Kanye West Teaches Us Fame Begets Fame, In Perpetuity

In 2008, when the artist Vincent Desiderio finally put down the brushes on an 8' x 24' painting he’d been working on for five years, the stock markets were in decline but his cancer was in remission. He’d first shown “Sleep” four years earlier in a solo show at Marlborough, the New York gallery that represents him, and it had sold to Seven Bridges, a foundation in Connecticut, but he’d since taken it back to his studio in Ossining, thinking it was incomplete.

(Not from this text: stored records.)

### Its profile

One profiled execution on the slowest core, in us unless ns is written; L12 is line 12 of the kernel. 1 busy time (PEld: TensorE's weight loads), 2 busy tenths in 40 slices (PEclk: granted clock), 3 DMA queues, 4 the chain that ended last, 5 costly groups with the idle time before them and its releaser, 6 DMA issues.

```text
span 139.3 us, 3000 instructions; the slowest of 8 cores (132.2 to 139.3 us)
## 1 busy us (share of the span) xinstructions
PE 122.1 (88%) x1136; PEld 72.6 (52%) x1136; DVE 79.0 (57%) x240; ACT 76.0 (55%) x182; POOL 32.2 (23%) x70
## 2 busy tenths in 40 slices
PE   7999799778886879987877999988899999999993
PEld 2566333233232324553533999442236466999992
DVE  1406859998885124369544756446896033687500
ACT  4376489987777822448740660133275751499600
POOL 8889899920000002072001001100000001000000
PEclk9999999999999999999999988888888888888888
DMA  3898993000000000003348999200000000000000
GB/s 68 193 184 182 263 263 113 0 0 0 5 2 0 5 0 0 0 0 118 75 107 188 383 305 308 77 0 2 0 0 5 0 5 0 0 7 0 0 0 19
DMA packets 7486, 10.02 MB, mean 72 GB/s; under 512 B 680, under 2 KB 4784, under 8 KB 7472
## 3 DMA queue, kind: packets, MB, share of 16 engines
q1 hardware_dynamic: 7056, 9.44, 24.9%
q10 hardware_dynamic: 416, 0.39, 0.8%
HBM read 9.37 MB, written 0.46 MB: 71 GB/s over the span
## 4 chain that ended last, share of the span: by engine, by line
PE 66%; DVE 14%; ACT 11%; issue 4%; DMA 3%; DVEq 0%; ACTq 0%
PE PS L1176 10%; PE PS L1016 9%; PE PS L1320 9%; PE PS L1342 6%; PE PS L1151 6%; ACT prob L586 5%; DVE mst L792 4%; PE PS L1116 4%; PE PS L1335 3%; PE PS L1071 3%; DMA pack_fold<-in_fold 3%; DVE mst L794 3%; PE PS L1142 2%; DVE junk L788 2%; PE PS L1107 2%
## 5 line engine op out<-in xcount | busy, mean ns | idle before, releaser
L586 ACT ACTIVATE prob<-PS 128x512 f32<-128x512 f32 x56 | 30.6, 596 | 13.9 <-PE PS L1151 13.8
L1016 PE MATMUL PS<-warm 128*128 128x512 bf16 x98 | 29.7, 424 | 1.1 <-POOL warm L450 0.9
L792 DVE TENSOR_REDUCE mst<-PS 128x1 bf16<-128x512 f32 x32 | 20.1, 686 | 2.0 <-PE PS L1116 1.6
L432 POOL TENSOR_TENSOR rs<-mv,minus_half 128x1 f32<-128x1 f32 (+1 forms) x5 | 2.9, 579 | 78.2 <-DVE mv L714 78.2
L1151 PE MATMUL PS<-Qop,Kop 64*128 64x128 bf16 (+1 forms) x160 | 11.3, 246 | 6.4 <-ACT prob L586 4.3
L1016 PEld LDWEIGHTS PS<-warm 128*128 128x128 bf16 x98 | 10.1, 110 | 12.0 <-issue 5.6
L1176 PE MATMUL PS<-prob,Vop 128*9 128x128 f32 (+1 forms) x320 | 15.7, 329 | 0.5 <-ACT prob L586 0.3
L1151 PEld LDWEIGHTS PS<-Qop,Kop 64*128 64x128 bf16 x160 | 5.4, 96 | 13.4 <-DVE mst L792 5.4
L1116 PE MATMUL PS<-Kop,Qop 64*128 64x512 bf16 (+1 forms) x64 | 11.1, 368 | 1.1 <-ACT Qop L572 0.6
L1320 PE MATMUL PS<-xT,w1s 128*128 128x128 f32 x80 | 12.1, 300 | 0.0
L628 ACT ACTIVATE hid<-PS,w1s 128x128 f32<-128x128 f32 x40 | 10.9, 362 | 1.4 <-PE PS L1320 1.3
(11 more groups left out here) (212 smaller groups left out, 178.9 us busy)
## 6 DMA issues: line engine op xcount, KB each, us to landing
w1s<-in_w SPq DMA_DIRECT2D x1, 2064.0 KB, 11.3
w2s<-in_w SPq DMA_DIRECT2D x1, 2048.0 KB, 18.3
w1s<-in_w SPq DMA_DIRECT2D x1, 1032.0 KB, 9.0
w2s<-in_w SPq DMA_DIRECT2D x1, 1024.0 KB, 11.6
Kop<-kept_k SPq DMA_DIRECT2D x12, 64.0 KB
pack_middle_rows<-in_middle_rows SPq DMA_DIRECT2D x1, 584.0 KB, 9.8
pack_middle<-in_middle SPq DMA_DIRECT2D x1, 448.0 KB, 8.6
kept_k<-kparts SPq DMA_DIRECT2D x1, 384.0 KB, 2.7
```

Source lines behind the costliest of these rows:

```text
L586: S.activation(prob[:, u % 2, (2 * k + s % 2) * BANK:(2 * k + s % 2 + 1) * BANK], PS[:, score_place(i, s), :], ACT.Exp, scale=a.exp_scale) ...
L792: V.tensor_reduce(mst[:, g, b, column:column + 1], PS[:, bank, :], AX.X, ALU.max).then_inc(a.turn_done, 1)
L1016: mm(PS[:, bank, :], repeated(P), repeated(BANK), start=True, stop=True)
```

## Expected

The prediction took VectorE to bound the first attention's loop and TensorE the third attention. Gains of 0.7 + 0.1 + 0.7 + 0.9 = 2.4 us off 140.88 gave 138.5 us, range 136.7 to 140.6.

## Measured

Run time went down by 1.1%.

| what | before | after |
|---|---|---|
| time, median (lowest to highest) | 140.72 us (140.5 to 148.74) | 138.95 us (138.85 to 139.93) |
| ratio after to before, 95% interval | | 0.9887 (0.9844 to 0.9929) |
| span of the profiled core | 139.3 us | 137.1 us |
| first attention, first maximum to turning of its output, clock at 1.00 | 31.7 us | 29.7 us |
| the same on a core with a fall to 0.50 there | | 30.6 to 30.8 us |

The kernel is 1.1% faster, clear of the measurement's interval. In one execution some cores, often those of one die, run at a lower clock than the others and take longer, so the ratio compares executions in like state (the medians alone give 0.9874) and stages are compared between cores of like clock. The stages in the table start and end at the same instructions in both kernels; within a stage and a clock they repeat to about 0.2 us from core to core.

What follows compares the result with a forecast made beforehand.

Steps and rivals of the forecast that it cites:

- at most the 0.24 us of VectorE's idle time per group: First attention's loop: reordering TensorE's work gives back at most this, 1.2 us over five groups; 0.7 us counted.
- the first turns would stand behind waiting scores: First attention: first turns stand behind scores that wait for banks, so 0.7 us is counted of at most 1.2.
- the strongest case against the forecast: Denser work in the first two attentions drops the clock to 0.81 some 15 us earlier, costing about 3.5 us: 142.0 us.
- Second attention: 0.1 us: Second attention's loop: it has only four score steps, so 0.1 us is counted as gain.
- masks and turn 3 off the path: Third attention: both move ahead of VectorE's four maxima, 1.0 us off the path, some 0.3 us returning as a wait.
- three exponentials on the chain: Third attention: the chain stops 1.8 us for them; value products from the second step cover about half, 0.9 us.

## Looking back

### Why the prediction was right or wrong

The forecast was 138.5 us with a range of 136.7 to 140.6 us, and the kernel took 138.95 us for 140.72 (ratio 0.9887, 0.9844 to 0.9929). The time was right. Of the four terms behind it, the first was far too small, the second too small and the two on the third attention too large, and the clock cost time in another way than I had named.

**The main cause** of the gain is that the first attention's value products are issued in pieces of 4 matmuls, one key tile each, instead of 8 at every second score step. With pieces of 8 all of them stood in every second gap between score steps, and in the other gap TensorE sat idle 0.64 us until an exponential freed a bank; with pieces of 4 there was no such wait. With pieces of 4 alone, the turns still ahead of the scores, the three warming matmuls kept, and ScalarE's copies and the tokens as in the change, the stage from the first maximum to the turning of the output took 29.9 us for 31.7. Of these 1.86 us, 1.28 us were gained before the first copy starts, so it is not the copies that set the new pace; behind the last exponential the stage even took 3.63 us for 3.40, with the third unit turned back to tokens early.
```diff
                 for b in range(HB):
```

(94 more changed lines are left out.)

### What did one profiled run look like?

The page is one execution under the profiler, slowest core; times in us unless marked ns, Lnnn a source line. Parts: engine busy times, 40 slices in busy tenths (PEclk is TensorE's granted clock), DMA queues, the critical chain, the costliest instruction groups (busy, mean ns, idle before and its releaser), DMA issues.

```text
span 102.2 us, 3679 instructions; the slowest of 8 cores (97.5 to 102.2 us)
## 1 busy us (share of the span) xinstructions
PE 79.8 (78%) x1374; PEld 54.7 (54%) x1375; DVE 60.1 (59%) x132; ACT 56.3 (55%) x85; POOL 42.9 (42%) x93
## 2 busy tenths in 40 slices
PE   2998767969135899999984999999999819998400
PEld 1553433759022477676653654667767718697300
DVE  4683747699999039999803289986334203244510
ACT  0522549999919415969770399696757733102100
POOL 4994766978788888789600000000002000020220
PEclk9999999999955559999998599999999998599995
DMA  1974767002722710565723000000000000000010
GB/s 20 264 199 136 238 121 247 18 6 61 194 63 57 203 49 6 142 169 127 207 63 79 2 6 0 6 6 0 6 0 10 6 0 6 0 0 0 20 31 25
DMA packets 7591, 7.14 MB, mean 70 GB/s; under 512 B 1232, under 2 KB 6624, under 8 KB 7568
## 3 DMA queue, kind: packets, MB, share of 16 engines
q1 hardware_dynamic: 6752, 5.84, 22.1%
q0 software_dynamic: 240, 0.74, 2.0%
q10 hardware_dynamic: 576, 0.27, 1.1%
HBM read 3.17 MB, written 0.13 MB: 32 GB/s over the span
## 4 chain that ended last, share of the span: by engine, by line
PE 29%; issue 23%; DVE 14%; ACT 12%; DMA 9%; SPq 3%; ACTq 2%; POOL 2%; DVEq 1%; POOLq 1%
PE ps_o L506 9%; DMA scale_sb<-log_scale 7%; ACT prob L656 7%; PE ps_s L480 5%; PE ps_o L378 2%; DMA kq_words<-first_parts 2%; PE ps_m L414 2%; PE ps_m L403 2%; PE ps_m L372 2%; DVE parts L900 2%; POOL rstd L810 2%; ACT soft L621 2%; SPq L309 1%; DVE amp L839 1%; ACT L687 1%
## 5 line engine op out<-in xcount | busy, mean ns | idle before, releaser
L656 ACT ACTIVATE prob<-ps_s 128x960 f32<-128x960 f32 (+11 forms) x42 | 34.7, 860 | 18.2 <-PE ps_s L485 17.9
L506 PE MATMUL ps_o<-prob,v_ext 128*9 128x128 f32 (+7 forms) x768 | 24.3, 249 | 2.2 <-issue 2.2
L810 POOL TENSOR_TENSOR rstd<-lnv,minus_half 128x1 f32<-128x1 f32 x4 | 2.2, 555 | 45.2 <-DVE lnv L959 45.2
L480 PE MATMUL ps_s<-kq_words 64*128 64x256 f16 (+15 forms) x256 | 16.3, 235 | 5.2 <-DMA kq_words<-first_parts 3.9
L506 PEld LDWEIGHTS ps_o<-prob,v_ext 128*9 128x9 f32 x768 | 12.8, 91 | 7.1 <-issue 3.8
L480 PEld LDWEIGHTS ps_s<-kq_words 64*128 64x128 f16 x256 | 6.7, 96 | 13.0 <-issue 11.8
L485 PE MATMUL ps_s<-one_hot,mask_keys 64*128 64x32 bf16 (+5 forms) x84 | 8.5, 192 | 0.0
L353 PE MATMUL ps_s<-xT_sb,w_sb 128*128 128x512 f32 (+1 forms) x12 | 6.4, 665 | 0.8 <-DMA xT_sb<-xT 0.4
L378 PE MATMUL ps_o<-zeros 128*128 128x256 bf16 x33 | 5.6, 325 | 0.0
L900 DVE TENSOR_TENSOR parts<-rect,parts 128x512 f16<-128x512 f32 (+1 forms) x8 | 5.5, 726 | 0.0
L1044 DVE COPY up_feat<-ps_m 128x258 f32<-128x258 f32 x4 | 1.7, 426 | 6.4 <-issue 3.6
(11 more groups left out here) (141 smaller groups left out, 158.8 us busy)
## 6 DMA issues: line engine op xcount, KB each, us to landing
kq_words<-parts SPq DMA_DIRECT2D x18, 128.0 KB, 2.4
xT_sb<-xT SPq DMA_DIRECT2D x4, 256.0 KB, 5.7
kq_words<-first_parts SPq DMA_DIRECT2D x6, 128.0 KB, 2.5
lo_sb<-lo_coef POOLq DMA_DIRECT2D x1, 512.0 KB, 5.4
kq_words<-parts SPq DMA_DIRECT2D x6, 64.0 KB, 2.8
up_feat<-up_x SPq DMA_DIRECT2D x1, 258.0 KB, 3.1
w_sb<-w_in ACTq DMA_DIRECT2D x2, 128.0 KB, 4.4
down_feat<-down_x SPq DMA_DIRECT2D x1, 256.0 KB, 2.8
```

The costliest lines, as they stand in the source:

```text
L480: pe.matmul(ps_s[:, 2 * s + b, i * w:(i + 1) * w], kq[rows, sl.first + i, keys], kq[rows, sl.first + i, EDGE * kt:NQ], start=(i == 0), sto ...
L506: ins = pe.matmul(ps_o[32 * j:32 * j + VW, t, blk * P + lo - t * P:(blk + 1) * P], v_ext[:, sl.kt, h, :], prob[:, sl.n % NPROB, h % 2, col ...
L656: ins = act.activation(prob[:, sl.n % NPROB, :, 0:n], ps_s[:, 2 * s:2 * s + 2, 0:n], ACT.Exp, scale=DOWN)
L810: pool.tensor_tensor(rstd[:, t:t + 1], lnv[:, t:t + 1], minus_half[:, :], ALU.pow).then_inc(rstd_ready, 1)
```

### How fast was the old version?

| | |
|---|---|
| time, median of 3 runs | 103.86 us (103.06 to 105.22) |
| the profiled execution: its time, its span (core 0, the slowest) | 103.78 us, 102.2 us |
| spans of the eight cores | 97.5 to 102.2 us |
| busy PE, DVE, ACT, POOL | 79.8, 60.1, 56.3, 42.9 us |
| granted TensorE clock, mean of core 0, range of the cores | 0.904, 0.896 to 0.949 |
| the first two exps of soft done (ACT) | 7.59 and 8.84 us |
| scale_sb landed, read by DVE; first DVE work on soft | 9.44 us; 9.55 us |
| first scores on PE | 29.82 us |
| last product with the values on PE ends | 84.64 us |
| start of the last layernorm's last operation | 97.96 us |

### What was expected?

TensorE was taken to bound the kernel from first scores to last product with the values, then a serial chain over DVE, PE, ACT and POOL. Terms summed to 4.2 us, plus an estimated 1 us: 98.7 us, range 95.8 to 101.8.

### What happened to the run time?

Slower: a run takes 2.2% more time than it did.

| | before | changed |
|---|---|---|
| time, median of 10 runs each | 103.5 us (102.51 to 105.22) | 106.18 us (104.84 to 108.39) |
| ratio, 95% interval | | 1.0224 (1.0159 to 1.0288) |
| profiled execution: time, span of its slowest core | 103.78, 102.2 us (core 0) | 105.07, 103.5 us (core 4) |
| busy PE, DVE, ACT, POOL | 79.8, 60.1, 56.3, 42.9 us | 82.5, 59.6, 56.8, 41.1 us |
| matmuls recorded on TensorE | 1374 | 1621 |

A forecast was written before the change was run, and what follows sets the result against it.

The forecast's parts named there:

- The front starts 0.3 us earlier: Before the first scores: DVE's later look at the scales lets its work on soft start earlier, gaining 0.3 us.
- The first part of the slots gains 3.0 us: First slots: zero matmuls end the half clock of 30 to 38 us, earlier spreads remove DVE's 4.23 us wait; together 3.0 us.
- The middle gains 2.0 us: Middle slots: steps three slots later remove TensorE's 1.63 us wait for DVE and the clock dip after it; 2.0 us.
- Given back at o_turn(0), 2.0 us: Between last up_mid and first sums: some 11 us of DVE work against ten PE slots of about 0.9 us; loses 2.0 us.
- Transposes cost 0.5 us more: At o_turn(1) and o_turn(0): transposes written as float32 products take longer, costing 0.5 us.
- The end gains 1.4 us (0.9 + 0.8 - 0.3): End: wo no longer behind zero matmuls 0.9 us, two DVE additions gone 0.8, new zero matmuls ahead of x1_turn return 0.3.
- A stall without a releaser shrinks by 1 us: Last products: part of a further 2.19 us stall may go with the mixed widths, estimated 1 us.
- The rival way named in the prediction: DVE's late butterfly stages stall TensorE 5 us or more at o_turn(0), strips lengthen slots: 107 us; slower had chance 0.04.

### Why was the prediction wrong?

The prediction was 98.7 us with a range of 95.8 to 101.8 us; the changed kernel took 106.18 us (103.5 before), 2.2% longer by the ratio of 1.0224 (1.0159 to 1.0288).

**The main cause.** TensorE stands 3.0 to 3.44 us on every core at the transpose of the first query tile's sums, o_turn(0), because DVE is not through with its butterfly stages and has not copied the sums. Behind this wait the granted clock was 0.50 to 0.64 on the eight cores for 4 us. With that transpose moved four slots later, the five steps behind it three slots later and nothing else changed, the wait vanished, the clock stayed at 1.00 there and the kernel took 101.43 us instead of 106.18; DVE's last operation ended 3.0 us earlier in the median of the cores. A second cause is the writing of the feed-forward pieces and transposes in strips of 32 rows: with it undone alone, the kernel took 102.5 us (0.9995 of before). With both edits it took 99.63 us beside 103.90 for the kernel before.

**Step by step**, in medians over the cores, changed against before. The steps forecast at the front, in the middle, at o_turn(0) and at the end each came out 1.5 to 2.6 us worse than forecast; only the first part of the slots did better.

“Sleep” depicted 12 naked figures side by side in a bed (eventually he’d add more); he’d meant for it to represent the nights he lay awake with insomnia during his treatment for nasal cancer, with which he’d been diagnosed in 2000. Upon its initial viewing, critics found it especially breathtaking amid his acclaimed catalogue of slit-throat classical ladies and eyeballs in ring boxes; one favorably compared it to both Jose Saramego’s Blindness and The Last Supper. Another critic evaluated Desiderio’s work as “sharply critical of excesses in contemporary culture, notably the glut of images that people compulsively consume, only to be left hungering for more.”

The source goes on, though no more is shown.